[Data provided — start]

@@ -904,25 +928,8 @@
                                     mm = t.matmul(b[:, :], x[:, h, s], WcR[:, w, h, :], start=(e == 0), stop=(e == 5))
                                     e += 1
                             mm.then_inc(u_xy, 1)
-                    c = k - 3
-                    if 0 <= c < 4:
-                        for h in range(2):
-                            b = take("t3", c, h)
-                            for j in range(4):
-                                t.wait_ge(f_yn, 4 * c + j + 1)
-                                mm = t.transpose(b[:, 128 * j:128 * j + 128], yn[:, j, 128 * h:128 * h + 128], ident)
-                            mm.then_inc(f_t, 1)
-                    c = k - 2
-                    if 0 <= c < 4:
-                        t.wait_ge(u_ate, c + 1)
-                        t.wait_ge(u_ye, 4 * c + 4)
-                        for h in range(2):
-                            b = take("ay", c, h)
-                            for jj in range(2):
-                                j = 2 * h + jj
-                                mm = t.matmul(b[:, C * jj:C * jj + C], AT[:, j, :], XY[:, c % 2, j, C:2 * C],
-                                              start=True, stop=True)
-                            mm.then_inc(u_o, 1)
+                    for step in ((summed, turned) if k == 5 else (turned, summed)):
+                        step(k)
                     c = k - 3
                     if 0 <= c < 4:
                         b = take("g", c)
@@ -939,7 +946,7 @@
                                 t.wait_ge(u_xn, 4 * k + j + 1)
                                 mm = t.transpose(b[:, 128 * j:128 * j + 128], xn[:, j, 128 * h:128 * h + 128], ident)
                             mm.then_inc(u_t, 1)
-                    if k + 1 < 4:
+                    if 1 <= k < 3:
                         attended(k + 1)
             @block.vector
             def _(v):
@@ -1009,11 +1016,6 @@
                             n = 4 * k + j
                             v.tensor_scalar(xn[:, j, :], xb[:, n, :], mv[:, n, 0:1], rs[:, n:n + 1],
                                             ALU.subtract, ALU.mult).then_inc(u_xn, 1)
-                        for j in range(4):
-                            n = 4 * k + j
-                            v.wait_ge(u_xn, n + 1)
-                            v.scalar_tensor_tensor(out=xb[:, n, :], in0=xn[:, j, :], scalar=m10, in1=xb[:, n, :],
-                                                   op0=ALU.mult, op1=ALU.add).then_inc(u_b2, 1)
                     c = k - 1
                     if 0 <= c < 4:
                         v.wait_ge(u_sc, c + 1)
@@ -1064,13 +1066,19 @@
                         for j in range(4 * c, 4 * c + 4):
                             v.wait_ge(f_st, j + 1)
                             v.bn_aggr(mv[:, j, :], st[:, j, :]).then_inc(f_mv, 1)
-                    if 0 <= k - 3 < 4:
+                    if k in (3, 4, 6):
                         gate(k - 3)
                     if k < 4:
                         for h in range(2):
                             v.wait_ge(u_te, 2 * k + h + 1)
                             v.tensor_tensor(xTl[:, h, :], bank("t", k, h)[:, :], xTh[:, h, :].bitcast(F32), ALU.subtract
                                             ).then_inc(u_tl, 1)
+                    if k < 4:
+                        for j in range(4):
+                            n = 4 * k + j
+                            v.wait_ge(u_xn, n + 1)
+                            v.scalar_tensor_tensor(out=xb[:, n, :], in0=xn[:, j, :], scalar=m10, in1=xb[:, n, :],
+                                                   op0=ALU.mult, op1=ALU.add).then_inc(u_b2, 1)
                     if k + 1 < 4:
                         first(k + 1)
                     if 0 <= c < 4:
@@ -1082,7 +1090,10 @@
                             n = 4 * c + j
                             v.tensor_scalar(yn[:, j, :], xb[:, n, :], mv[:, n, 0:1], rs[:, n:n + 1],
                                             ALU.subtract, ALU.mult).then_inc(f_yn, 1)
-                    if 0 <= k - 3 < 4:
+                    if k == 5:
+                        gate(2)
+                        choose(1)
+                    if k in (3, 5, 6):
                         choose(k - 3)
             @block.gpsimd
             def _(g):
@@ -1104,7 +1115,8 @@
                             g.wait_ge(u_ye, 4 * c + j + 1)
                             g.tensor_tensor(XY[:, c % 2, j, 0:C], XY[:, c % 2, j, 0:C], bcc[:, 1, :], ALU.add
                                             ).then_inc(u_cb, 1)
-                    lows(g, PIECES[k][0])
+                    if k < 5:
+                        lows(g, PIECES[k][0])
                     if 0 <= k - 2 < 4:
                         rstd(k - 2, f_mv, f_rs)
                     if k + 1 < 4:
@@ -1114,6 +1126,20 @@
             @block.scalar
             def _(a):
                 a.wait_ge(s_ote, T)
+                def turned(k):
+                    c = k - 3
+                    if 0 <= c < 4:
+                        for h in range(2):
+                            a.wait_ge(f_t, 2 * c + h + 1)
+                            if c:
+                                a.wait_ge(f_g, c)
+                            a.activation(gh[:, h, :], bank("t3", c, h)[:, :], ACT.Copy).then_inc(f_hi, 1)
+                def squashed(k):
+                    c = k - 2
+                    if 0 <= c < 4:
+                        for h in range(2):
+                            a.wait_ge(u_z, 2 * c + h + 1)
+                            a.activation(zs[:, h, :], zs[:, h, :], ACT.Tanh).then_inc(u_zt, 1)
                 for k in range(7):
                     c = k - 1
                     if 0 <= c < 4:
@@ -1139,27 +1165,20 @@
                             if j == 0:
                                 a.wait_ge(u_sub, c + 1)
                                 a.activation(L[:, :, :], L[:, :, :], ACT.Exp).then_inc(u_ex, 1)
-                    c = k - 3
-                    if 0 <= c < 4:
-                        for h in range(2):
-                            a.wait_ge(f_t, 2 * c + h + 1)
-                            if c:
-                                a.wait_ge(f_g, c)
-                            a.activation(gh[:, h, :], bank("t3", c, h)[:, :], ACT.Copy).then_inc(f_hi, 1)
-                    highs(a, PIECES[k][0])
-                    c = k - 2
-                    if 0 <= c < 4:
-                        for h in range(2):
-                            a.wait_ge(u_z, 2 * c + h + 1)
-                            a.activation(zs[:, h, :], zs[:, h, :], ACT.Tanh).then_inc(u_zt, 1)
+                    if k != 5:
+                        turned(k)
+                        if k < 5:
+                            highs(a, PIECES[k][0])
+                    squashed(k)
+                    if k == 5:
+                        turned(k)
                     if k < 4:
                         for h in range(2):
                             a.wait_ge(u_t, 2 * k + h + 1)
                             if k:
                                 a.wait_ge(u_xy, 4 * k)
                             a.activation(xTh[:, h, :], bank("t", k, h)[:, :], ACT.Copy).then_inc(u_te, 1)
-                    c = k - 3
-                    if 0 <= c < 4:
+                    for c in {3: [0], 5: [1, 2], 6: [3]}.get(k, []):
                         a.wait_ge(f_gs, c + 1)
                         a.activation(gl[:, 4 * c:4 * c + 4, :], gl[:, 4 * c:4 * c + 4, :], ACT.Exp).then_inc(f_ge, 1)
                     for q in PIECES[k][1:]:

[Data provided — finish]

Going through the listing above, copy out every line that has the string "transpose".

Problem solution:
-                                mm = t.transpose(b[:, 128 * j:128 * j + 128], yn[:, j, 128 * h:128 * h + 128], ident)
                                 mm = t.transpose(b[:, 128 * j:128 * j + 128], xn[:, j, 128 * h:128 * h + 128], ident)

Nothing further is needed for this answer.